The present results show that prolonged migraine suffering is associated with changes in the diffusion properties of neuronal structures involved in trigeminal pain processing, the focus of this study. These findings represent changes that are not related to the migraine attack itself, because data were collected interictally.
Diffusion changes in the thalamocortical tract, corresponding to third order neurons, were present both types of migraineurs. The thalamocortical circuitry is based on mutual feedback loops that show marked plasticity [15
]. We interpret these changes as the possible consequence of frequent migraine attacks, with the presence of induced axonal adaptative response in the thalamocortical tract.
FA changes do not necessarily indicate lesions, and can be influenced by different variables such as myelination, axon diameter and axon density [9
]. In consequence, interpretation of the present data should also be considered from the functional perspective. Migraine patients present interictal functional abnormalities potentially related to trigeminal sensory system dysfunction, and clinicians have long been aware that migraine patients become abnormally sensitive outside attacks not just to light and sound, but also to cutaneous / mucosal stimuli [16
]. Migraine patients appear to not habituate to repetitive nociceptive stimuli [17
], and interictal thalamocortical somatosensory spike activity seems to be decreased in both migraine subtypes [18
]. Ultimately, this indicates that the thalamo-cortical tract is an important component of migraine pathophysiology, regardless of the migraine subtype. Pain modulates brain function and repetitive noxious stimulation induces long-term potentiation and hyperalgesia. The central sensitization observed in migraineurs is most probably related to an abnormal activity of the trigeminal sensory pathway.
Chronic or repetitive activation may modify grey and/or white matter structure [19
]. This has for example been shown in brains of individuals trained since childhood to play piano. The authors of this study [19
] found a positive correlation between the number of training hours and FA in the internal capsule, which can be interpreted as a result of an increase in the density
of myelinated axon. Paradoxically, intensive motor (piano) training results in lower FA values in the internal capsule of piano players compared to controls in two studies [19
]. This observation can be interpreted as an increase in axonal diameter
in the piano players. Training - or chronic use - may indeed have different results on white matter depending on whether it happens during brain maturation and myelination, or in the mature brain. Because repetitive, abnormally high frequency pain stimulation occurs in migraineurs, it is possible that low FA signals over the trigeminal sensory pathway do not reflect lesions in the brain, but rather an enlargement of axons as a response to over functioning.
One could argue that white matter changes could be related to cumulative lesions, from e.g. vascular origin. However, migraine-related lesions have a tendency to be located in posterior circulations areas [7
], and not to be related to any particular functional tract as is the case in our findings. The arrangement along a functional tract makes a vascular origin unlikely, and we conclude that the differences observed in migraineurs are most probably related to changes in function at molecular level.
As a critical pain neuromodulating structure, the periacqueductal grey matter has been implicated with the activation of the nervous system in migraine. The ventrolateral periacqueductal grey is part of a descending pain inhibiting system from the hypothalamus and frontal cortex projecting to the medullary and spinal dorsal horns. Periacqueductal gray activation inhibits contralateral trigeminovascular nociception in cats [22
]. Functional activation of the periacqueductal grey has been observed using PET during migraine attack [23
], and the periacqueductal grey of migraineurs contain more iron, a marker of cellular function, with levels increasing with the duration of the disease [24
]. We only found changes in the ventrolateral periacqueductal grey in migraineurs without aura, even if pain intensity and frequency was similar in both groups of migraineurs. These findings may indicate a possible dysfunction of the periacqueductal grey in migraineurs without aura, which could result in a lowering of the threshold for initiation of migraine attack through a lack of inhibition of the trigeminal sensory activation.

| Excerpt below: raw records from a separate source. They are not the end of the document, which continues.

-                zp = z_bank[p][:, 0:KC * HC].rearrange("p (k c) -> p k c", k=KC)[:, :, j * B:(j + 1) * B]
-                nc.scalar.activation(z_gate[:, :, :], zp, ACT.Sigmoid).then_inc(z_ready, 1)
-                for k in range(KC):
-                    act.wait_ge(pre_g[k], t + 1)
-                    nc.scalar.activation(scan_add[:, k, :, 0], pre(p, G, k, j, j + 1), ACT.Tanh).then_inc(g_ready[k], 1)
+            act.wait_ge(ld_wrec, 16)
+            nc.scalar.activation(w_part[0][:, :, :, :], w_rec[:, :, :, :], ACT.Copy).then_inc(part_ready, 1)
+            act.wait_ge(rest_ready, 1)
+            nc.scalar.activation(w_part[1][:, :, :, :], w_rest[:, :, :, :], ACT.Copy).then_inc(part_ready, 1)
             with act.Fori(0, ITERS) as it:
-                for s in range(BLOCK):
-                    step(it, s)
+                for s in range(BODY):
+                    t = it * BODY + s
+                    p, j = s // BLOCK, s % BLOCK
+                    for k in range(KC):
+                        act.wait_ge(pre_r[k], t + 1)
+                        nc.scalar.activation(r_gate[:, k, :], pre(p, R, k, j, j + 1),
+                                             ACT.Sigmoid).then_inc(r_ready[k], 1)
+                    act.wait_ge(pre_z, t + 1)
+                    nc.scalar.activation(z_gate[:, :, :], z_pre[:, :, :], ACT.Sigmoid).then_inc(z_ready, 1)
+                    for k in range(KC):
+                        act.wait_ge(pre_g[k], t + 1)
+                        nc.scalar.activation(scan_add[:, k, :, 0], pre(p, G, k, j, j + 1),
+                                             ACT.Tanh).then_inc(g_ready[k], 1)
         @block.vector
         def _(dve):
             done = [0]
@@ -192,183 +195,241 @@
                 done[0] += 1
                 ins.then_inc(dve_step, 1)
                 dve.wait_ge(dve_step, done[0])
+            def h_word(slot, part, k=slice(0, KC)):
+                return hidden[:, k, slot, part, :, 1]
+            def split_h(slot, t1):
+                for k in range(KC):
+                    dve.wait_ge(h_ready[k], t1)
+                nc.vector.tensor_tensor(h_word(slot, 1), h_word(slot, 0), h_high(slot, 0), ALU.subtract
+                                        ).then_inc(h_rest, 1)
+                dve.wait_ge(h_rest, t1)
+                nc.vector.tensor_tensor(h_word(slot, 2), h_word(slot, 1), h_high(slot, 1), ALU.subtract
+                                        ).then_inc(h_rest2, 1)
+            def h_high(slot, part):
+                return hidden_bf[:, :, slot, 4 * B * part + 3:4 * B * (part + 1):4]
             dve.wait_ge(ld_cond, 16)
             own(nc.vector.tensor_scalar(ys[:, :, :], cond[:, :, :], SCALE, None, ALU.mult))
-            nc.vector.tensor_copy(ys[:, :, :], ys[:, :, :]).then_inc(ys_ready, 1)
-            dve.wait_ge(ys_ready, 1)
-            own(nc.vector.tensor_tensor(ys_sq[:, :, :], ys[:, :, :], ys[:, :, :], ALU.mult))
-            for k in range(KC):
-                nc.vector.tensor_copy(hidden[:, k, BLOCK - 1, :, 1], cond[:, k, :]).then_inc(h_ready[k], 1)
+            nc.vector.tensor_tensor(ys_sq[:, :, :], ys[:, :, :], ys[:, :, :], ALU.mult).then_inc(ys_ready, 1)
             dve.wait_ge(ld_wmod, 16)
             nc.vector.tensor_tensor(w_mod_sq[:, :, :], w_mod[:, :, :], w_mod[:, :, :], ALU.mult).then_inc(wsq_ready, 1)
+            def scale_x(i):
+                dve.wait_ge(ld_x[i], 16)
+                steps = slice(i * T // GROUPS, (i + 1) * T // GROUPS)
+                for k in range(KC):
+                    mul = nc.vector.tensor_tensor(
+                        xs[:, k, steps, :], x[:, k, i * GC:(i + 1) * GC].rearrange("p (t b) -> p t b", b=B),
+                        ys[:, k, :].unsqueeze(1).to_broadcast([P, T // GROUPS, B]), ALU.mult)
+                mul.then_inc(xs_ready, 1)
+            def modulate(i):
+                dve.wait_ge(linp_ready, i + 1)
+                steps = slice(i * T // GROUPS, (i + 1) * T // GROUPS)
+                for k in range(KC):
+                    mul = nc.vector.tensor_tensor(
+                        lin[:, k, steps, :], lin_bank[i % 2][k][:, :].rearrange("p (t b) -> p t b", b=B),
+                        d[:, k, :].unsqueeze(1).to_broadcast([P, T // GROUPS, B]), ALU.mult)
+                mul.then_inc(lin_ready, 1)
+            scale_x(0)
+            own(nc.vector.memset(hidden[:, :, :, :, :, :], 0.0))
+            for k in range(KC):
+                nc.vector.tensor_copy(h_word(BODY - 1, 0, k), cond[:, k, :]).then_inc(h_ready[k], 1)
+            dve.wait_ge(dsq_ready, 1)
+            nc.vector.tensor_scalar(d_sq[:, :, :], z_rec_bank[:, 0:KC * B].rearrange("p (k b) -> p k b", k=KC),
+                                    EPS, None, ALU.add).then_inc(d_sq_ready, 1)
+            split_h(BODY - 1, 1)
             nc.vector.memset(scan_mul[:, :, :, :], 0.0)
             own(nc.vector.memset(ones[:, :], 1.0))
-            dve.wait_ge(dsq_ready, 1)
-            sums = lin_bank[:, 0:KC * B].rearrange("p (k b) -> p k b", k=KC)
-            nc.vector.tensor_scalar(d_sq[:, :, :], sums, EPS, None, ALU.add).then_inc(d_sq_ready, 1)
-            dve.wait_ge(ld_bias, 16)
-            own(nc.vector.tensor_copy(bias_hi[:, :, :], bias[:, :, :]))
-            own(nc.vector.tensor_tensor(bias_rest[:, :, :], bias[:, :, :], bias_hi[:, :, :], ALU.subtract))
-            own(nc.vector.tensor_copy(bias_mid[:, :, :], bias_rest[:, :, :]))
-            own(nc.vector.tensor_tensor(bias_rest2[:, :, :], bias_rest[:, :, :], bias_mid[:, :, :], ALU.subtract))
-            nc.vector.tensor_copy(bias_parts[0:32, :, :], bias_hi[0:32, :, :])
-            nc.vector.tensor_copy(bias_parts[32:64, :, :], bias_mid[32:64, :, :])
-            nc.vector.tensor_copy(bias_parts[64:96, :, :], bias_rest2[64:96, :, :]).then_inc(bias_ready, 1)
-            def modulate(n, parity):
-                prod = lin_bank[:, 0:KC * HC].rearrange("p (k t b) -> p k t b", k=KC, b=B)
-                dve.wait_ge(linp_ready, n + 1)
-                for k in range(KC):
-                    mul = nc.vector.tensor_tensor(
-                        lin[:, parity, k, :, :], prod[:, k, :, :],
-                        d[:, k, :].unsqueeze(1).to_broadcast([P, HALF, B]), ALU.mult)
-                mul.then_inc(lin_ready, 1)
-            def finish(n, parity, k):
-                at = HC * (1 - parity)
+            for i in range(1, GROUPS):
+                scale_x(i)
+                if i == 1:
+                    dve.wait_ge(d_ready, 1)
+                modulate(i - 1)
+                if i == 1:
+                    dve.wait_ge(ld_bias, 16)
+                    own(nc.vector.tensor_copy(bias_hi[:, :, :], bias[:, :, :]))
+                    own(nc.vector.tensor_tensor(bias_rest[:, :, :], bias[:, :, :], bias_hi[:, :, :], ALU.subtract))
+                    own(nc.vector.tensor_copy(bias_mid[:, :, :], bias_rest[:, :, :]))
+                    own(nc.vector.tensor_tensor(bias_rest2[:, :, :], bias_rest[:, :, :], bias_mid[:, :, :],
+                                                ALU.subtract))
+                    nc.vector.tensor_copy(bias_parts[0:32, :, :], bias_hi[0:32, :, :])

In conclusion, the data presented here show the presence of alterations in ascending (trigemino-cortical) and descending (periacqueductal gray) sensory pathways and structures in migraineurs, indicating an effect of migraine on the trigeminal sensory system at molecular level.
Further studies with larger amounts of patients are required for precise evaluation of possible pharmacologic influences; in addition, comparison with other headache disorders may indicate whether the findings reported in the present study are migraine-specific, or are the consequence of non-specific trigeminal sensory system chronic activation by corollary symptoms.